Lodging in Oia is significantly more expensive than other parts of Greece. In Crete we found that average Airbnbs cost between $45 and $90 per night. In Santorini it was a struggle to find an Airbnb for less than $200 per night. For us, that was so expensive that we opted to only stay for only three nights compared to eight nights in Crete. 

The shopping in Santorini is very expensive, too, especially in Oia. Instead of finding small, local merchants, luxury international brands like Gucci, Louis Vuitton, Jimmy Choo and Chanel dominated the store fronts, as well as exclusive art galleries. 

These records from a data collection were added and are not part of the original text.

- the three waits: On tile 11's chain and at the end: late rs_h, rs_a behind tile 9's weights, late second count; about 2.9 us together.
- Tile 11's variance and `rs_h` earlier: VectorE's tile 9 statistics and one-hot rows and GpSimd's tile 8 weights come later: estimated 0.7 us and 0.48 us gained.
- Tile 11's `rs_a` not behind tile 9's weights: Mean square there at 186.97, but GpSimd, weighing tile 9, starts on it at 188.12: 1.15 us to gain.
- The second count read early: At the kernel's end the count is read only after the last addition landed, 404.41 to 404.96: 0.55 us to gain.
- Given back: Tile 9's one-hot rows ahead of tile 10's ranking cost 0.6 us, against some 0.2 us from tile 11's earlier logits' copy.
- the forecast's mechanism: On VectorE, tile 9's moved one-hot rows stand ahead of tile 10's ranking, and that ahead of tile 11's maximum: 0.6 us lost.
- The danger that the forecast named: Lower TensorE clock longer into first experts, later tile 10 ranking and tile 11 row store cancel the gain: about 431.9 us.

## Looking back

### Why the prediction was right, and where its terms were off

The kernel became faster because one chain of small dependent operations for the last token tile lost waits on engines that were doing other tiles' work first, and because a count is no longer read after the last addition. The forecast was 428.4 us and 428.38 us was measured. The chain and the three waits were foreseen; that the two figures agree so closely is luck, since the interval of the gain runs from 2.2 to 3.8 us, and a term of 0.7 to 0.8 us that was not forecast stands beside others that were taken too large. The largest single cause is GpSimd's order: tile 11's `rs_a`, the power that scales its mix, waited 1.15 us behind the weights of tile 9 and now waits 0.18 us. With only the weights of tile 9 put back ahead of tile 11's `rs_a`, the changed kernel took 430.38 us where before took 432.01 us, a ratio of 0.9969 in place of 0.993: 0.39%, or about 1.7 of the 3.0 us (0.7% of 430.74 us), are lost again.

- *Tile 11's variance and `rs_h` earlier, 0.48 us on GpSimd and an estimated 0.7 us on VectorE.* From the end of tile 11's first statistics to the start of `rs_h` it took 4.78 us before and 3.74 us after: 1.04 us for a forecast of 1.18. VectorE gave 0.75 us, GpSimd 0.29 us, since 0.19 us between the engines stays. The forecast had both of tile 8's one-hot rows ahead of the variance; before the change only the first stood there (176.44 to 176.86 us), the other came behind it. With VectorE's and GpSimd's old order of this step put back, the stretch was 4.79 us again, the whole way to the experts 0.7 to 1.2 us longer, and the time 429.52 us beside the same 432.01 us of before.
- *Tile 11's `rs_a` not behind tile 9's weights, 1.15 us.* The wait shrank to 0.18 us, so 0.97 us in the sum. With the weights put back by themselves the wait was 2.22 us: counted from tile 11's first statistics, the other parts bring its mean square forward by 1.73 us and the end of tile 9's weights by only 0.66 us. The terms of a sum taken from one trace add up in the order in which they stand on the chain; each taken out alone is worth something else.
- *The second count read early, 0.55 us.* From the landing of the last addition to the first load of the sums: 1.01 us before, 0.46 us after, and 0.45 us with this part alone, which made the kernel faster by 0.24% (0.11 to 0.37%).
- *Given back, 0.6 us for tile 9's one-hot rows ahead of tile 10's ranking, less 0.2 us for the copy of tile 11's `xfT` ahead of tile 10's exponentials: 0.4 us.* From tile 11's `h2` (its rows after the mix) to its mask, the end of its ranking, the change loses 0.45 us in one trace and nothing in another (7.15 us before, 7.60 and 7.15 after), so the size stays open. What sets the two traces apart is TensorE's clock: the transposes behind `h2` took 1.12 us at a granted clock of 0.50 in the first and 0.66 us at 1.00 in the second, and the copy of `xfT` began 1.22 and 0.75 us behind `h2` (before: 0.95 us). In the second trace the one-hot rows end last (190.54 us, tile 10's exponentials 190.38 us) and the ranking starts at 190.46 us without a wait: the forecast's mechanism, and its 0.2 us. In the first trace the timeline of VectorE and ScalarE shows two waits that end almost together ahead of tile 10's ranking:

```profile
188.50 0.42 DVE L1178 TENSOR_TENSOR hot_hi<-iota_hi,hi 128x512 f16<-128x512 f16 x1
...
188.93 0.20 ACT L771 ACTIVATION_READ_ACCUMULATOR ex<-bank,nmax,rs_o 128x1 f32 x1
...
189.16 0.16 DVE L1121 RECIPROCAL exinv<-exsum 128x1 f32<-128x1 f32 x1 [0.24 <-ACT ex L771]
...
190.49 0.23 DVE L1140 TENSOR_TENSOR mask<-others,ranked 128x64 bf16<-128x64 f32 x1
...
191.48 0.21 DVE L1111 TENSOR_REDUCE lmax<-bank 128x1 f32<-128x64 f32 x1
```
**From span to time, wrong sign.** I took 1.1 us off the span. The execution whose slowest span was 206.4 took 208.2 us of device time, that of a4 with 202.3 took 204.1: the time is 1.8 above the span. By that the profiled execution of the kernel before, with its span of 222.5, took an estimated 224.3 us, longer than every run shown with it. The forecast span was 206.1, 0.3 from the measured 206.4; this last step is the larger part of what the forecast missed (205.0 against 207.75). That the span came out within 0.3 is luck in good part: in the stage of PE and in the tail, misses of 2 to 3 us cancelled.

Dining also costs much more in Santorini than other parts of Greece, or even than where I live in the United States. We used a Greek Salad as our measuring tool as we looked at menus, since they are identical at every restaurant. In Crete a Greek salad large enough to feed two to four people, depending on if it was eaten as a main or a side, was always 4 to 6 Euros ($5-$7). In Oia we saw Greek Salads for 9 to 16 Euros ($10-$18). Just to give you an idea.

Santorini’s Food is Not Super Fresh, Aside from Seafood

I will preface this by saying that we went to Santorini after a week in Crete, an island that is completely self-sufficient, and grows all of its food locally. Food doesn’t get any fresher than the farm-to-table norm of Crete. Santorini is much smaller than Crete, and therefore doesn’t have as much land to dedicate to agriculture. The land that it does have for agriculture is used primarily for vineyards and wineries. The seafood in Santorini is very fresh, but the Landfood is all imported, and therefore not as fresh. For example, I found that the tomatoes were not as red and the olive oil was not as green and flavorful as what we ate in Crete.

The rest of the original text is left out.